B.J.: I wouldn’t be caught dead in your underwear.

Hawkeye: They’re not just underwear; they’re comfortable and I like wearing them and they’re missing.

And no, it did not get funnier. Or even funny at all. It picked up a couple of vague rhythms from “M*A*S*H” dialogue but no one would ever mistake it for the real deal. Alda, for his part, was well aware that it was bad:

On the podcast, Farrell said the resulting script and the idea that artificial intelligence could one day supplant human TV writers had unnerved him. Alda seemed less concerned, noting that when he commanded ChatGPT to “make it funny,” it came up with “some really stupid stuff.” The technology also had a tendency to get sappy, leading him to direct it to “stop being sentimental.”

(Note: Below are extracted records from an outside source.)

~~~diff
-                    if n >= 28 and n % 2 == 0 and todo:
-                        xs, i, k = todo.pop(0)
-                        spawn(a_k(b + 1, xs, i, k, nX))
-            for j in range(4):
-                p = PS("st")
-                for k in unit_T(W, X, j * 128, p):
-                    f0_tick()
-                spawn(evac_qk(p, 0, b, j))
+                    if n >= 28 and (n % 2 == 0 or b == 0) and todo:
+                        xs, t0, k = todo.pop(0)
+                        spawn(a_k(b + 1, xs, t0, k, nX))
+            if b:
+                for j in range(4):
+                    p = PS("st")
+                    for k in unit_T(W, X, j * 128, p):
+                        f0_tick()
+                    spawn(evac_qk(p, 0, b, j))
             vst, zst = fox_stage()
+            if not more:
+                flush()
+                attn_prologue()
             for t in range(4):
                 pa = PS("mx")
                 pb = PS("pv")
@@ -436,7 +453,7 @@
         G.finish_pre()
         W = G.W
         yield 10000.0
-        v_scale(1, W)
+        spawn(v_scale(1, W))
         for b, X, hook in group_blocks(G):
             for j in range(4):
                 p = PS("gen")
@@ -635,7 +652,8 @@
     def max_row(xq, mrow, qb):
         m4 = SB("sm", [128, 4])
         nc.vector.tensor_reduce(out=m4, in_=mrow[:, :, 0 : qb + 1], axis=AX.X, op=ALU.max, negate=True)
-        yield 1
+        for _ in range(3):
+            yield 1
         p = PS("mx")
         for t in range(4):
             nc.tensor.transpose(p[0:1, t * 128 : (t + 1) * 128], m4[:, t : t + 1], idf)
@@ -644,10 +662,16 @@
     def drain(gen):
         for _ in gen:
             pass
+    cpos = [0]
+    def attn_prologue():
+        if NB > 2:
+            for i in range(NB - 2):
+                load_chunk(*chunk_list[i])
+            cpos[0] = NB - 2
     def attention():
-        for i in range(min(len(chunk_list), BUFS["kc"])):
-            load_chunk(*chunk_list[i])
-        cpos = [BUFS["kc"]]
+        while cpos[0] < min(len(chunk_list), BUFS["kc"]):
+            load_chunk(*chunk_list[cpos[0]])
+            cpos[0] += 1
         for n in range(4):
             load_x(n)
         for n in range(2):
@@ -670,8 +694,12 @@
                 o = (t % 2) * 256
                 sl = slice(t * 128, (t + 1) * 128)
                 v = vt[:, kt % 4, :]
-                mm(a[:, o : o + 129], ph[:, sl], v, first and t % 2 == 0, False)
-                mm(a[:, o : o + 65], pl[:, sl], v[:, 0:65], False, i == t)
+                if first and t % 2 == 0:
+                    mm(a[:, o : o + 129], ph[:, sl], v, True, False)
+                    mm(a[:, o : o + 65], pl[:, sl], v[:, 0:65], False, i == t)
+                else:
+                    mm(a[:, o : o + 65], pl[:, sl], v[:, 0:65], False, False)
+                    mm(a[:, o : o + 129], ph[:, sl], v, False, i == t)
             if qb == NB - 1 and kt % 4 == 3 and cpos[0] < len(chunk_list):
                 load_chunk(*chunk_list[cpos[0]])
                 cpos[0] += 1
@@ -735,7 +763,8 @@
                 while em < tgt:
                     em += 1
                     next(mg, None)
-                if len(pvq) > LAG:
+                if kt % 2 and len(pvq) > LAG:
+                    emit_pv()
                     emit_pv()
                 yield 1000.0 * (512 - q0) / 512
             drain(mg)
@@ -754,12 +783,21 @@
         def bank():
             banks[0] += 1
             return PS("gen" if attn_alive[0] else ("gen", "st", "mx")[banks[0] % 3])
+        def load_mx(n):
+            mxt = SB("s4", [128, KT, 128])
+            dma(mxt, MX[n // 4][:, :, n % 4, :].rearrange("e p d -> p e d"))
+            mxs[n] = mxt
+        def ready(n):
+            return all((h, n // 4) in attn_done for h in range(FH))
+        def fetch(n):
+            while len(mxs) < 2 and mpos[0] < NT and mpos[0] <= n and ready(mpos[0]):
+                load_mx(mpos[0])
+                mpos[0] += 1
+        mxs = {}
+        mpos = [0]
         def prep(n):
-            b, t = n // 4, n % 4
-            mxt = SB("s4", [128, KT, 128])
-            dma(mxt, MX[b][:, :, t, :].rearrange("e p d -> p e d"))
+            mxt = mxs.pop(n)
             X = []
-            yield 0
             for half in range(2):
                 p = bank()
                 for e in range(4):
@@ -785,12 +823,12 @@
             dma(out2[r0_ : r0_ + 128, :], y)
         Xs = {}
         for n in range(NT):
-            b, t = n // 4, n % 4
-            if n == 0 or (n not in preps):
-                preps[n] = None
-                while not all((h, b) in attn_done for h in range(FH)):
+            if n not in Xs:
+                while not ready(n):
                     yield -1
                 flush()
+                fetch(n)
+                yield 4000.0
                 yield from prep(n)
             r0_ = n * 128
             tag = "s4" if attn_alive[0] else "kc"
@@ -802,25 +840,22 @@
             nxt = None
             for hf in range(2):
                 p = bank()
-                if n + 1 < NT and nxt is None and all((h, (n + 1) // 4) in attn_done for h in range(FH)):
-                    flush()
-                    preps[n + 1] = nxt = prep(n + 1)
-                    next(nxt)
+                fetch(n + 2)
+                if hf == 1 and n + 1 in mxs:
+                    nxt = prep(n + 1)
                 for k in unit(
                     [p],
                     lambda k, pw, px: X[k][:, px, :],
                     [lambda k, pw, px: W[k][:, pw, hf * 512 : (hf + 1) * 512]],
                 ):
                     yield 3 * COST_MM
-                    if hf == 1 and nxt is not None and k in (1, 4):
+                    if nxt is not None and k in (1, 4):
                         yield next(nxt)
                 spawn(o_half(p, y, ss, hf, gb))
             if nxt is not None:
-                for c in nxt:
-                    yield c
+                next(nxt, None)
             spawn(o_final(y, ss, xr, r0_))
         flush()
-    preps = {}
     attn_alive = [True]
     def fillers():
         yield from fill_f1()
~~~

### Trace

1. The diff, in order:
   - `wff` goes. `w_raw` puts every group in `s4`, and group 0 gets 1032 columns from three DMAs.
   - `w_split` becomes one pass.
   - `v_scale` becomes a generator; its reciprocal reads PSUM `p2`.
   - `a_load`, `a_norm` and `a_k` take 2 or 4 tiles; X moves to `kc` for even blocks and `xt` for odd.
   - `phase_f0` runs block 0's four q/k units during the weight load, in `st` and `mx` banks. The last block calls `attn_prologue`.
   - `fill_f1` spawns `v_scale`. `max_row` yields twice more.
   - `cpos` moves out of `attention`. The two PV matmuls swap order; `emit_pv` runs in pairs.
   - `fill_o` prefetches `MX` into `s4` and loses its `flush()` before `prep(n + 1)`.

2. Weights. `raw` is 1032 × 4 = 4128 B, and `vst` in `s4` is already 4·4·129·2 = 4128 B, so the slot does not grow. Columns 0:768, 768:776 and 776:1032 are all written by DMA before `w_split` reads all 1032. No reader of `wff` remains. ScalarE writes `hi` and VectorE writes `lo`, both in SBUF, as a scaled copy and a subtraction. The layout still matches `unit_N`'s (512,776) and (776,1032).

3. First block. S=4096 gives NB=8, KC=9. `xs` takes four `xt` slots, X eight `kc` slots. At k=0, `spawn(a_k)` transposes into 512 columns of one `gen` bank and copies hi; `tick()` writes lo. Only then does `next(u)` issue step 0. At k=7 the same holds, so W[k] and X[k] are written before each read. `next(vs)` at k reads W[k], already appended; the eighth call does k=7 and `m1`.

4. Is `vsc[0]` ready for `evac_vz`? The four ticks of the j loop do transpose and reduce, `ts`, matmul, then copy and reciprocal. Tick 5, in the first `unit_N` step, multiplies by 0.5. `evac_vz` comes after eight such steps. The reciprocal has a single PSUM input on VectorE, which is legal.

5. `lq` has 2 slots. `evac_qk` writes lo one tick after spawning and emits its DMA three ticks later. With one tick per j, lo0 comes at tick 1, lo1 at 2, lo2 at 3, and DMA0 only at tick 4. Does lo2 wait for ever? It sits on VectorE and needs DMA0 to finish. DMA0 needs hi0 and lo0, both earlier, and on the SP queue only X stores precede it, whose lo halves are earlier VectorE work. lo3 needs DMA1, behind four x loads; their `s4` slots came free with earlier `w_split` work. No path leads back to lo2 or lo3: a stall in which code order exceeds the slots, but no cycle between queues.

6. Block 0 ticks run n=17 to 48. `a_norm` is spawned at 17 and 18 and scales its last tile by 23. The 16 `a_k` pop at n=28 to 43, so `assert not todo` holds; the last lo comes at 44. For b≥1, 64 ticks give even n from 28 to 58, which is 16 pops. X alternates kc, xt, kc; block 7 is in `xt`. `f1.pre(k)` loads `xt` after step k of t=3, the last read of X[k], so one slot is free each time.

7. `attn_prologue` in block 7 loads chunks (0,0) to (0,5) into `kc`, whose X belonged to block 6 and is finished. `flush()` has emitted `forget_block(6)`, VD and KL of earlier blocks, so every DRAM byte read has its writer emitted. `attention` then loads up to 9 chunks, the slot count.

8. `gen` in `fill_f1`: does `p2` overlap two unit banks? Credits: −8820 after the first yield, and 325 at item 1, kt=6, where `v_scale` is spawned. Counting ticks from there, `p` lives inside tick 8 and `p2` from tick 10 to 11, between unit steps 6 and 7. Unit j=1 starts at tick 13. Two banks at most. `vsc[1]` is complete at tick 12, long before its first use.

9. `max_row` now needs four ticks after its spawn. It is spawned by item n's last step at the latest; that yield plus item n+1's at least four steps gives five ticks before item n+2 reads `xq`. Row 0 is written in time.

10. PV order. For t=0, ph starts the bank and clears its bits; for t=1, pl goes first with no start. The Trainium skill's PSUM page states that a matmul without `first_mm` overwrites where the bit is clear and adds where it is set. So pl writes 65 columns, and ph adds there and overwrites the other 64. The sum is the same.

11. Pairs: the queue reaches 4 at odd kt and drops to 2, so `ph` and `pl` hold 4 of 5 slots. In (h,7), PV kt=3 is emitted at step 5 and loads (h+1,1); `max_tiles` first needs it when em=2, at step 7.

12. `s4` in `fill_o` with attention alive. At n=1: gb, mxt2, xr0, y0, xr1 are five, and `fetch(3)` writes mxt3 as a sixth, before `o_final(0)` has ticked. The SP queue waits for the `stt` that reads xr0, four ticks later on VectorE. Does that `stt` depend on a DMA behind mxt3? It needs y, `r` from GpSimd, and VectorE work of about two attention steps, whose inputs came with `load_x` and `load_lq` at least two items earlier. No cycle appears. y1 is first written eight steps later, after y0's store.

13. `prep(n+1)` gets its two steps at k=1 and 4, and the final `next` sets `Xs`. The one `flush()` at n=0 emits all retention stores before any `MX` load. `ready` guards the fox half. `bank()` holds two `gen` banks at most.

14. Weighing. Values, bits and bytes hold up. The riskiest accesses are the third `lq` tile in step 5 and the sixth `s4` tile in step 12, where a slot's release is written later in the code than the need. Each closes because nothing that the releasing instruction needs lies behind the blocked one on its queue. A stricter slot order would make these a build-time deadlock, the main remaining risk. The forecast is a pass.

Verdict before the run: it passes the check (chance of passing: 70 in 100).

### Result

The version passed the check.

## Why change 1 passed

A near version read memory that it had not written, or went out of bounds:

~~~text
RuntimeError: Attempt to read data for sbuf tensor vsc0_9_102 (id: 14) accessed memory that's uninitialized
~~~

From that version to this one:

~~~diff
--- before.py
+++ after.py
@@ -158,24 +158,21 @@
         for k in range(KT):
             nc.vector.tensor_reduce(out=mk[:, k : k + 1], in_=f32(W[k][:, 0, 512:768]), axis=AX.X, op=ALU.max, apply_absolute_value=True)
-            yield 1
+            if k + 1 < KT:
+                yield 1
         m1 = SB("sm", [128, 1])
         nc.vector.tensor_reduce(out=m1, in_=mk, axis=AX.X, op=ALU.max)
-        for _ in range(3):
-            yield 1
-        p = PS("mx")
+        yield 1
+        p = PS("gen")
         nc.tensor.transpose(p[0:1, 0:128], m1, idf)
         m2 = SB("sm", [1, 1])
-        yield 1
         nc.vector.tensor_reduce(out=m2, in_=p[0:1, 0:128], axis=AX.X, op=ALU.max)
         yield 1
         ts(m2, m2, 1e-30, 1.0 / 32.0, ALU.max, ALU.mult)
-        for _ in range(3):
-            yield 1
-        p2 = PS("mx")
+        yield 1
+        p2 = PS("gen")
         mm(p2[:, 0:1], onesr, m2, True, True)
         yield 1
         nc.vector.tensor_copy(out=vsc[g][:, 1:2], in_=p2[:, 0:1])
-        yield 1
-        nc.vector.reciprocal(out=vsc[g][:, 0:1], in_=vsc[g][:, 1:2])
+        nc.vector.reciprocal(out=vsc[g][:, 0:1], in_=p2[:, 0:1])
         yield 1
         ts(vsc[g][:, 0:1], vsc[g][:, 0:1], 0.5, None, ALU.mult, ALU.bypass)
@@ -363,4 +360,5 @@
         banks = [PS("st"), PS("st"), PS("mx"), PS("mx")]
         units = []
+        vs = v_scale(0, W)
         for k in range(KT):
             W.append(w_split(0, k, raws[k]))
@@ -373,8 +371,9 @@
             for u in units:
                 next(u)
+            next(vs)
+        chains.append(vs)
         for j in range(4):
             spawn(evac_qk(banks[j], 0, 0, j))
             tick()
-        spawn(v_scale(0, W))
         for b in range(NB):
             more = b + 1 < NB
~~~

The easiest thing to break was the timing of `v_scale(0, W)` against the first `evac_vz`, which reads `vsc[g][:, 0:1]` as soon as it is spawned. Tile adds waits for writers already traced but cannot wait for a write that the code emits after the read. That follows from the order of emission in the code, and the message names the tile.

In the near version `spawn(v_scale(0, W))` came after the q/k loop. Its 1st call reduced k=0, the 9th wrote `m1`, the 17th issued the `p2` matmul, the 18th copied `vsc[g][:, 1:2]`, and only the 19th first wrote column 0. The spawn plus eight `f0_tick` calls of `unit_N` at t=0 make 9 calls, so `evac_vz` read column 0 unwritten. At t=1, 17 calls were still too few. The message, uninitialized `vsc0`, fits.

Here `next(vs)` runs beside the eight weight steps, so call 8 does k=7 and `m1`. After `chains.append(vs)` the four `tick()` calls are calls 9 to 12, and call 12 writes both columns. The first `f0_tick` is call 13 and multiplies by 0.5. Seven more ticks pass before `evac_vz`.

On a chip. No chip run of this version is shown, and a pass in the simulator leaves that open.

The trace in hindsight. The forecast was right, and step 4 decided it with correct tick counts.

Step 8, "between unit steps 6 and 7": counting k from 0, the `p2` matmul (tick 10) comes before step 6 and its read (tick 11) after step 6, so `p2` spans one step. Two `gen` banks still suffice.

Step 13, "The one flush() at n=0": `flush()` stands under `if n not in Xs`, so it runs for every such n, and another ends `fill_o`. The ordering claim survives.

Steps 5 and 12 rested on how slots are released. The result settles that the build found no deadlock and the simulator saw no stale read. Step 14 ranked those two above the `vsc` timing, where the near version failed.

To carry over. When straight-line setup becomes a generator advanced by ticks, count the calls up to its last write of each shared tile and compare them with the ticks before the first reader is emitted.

Alan Alda was the single most influential creative force of the latter seasons of “M*A*S*H,” producing and often writing and directing the show. He did a lot of great work in that capacity, but if there was one knock on those latter seasons it’s that the show under Alda’s direction often dove head-first into melodrama, preachiness and, yes, sentimentality. So if Alda is knocking the AI bot for going too far in that direction, hoo-boy, you know it went way too far in that direction.

Still, we should give it a chance. Maybe the final ChatGPT episode will feature a moving story arc in which a character forces someone to smother a laptop to death but, after talking to a therapist, reveals that it was actually an iPad.

Goodbye, farewell, and amen, at least for today, everybody.